Legal Developments

Avoid Crimes Involving Your Digital Assets

Federal law and Michigan law prohibit unauthorized access to digital assets such as email, Facebook, LinkedIn, Ancestory.com or similar service providers for online storage of pictures, documents, online games and similar media.

In addition to Federal and Michigan law, the service agreement that you "Accept" when signing up for email, Facebook, LinkedIn, etc. typically limit access to the content and usually prohibit transfer of the digital content. Thus unlike other assets in your Estate that the Trustee or Personal Representative for the Estate may access, the access to digital assets is a crime and typically a violation of your agreement related to the digital assets unless you have a specifically authorized individual to access the digital assets.

In June 2016, Michigan passed the Michigan Fiduciary Access to Digital Assets Act. The Act allows you to permit or prohibit disclosure of your digital assets and designate a person with authority to access them in your Will, Trust, Power of Attorney, or other document. The document authorizing access should be duly executed witnessed, and notarized. The scope of an authorization may be as broad or as narrow as you wish but must specifically include access to content if you wish to grant a third party access to stored content such as documents, pictures, certain games and similar content.

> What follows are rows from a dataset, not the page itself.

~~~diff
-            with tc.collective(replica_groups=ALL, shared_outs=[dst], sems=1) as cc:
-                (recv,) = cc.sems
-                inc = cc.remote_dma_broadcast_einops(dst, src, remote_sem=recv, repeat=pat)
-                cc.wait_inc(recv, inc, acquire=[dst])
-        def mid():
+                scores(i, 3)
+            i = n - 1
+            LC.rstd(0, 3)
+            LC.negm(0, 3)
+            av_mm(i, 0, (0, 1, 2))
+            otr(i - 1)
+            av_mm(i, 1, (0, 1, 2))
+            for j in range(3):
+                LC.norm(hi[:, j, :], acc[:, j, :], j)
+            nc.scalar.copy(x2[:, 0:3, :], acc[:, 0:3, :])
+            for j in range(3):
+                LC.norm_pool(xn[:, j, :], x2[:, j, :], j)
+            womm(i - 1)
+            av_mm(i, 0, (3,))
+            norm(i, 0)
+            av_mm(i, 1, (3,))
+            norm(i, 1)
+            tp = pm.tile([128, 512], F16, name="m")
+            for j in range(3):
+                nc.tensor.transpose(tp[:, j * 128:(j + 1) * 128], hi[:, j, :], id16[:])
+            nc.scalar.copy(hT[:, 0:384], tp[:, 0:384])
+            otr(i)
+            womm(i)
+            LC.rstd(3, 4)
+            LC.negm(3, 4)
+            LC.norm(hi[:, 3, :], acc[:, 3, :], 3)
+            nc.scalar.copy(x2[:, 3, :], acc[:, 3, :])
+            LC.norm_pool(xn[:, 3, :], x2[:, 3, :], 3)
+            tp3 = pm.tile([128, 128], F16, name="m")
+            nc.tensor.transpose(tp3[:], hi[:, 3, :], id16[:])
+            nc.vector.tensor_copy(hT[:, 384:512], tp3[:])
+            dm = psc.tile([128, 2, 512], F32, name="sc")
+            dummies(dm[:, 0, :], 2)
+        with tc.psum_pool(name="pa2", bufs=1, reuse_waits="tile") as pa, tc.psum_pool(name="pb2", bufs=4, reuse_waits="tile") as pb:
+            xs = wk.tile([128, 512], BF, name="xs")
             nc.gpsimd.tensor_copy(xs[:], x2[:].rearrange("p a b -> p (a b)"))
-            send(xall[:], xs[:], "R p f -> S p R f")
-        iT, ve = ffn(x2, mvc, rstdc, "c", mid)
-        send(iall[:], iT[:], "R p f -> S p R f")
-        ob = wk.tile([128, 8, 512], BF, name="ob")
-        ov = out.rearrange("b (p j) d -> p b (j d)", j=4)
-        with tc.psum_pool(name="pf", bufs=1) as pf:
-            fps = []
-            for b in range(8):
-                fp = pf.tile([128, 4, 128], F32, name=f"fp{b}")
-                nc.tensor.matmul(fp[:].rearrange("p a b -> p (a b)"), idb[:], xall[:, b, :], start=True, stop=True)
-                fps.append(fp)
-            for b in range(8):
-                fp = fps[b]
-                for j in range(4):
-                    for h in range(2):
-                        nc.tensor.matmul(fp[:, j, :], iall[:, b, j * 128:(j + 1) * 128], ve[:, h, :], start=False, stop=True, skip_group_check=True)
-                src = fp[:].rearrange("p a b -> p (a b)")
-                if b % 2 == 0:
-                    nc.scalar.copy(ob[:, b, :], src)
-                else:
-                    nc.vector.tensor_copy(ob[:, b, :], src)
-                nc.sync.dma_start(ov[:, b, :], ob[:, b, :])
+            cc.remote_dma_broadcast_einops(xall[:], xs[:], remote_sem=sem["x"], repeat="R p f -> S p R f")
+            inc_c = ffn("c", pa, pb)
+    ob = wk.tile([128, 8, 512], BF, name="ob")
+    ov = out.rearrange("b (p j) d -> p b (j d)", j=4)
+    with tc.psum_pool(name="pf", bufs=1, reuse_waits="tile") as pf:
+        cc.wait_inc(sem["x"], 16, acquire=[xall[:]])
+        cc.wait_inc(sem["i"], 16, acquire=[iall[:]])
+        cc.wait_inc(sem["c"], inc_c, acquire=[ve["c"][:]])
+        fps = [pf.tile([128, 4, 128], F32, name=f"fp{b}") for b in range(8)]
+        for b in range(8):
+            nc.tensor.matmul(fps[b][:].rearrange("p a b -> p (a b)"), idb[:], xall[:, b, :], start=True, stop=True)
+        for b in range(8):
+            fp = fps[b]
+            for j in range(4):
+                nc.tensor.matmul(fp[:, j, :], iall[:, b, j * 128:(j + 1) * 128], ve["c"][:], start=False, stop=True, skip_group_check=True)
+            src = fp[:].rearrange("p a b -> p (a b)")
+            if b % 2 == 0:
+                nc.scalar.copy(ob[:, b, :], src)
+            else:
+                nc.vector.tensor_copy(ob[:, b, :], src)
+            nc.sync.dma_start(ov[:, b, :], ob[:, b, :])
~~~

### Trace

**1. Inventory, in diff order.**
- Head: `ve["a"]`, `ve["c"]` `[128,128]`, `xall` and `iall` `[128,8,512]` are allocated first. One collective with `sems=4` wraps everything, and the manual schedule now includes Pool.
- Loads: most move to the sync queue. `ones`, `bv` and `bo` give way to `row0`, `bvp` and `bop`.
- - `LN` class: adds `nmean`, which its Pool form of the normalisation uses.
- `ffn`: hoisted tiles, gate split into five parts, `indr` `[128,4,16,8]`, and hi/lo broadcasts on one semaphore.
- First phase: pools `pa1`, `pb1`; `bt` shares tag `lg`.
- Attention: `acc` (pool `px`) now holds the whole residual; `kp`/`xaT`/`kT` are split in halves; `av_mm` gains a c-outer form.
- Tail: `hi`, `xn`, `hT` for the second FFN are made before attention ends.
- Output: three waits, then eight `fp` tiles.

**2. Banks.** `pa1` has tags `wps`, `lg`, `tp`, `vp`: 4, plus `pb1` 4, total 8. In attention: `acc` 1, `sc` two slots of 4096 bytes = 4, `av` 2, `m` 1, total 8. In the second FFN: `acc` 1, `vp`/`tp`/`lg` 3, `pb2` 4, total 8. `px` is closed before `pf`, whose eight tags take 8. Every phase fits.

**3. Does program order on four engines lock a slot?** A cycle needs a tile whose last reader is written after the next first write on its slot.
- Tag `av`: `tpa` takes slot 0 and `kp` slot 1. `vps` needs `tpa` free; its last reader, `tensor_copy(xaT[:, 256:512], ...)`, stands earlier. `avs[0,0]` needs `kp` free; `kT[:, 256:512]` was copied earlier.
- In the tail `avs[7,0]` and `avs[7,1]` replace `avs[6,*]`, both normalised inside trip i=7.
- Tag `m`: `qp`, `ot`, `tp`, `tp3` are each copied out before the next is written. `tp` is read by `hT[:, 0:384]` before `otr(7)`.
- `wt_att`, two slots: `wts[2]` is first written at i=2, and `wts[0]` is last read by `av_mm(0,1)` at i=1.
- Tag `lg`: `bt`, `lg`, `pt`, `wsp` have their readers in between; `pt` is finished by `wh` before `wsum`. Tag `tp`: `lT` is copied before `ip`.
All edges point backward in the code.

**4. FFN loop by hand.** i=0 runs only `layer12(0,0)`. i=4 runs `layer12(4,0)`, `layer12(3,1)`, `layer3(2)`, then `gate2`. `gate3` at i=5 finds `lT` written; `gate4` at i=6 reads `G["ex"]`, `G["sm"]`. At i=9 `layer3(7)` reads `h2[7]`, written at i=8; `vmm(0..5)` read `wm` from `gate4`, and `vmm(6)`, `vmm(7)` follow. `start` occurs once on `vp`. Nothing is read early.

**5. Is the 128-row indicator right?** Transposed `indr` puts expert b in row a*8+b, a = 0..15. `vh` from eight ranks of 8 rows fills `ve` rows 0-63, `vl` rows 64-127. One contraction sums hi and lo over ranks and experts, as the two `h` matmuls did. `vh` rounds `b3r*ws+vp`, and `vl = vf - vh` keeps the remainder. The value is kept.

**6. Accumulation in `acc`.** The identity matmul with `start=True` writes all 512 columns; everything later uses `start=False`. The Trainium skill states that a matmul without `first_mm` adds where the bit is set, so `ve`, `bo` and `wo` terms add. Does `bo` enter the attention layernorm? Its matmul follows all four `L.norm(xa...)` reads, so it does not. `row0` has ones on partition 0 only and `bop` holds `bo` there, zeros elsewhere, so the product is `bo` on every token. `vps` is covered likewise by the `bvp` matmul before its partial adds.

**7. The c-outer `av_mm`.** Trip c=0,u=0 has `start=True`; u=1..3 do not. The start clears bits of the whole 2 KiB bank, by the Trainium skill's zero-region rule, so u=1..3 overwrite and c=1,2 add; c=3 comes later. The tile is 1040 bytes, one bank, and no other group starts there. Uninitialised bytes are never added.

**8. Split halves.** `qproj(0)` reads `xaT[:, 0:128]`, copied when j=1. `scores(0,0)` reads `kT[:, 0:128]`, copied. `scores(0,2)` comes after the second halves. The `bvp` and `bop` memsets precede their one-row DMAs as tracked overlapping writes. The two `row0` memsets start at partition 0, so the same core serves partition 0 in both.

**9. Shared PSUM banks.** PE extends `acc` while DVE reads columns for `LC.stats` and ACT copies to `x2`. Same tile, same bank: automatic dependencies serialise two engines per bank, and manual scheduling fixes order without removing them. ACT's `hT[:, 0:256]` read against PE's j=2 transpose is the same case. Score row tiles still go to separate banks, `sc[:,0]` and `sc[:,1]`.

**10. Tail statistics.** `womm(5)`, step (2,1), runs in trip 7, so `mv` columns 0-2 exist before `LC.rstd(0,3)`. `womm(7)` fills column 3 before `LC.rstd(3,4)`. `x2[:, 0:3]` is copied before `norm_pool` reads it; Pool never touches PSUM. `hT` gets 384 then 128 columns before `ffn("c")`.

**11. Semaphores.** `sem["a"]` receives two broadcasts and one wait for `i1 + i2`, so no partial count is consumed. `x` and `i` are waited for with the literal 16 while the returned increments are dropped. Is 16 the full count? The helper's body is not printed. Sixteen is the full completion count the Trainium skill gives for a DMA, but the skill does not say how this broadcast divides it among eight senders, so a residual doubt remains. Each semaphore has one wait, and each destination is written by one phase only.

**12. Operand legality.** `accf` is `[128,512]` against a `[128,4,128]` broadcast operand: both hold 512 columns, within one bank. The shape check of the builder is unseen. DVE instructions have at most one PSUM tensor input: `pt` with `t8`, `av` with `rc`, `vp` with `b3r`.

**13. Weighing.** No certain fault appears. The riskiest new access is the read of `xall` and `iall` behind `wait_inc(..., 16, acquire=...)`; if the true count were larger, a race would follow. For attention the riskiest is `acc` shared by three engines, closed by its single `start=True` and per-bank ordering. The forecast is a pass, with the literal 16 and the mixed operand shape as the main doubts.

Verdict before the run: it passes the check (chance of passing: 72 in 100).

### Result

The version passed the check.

If you wish to learn more about protecting your digital assets upon death, please call us for a free consultation (248-645-1210).

Designate A Funeral Representative

Speak Now or the Michigan Legislature Will Speak for You Upon Death.

In June 2016, Michigan passed a law that allows you to designate a Funeral Representative. The designated Funeral Representative has exclusive authority to make decisions about funeral arrangements for you upon your death, including decisions about the handling, disposition, or disinterment of your body, including but not limited to decisions about cremation and the right to possess cremated remains.

If you do not designate a Funeral Representative, then your spouse, if any, will have power to make decisions about funeral arrangements and the handling, disposition or disinterment of your body, including but not limited to, decisions about cremation and the right to possess cremated remains. If you do not have a surviving spose, then your children, by majority consent, will make the decision. If you do not have a souse or children, then decisions will be made by your parents and if you also have no parents, the decisions are made by majority vote of your siblings.

Whenever two or more persons have decision making power, there is potential for a dispute. If a majority cannot be reached then Michigan law requires the dispute to be resolved by a probate court upon the filing of a Petition.

Disputes cause delay and can get emotional and costly. A Funeral Representative Designation eliminates the potential for disputes. It is particularly useful where you have more than one child or more than one sibling.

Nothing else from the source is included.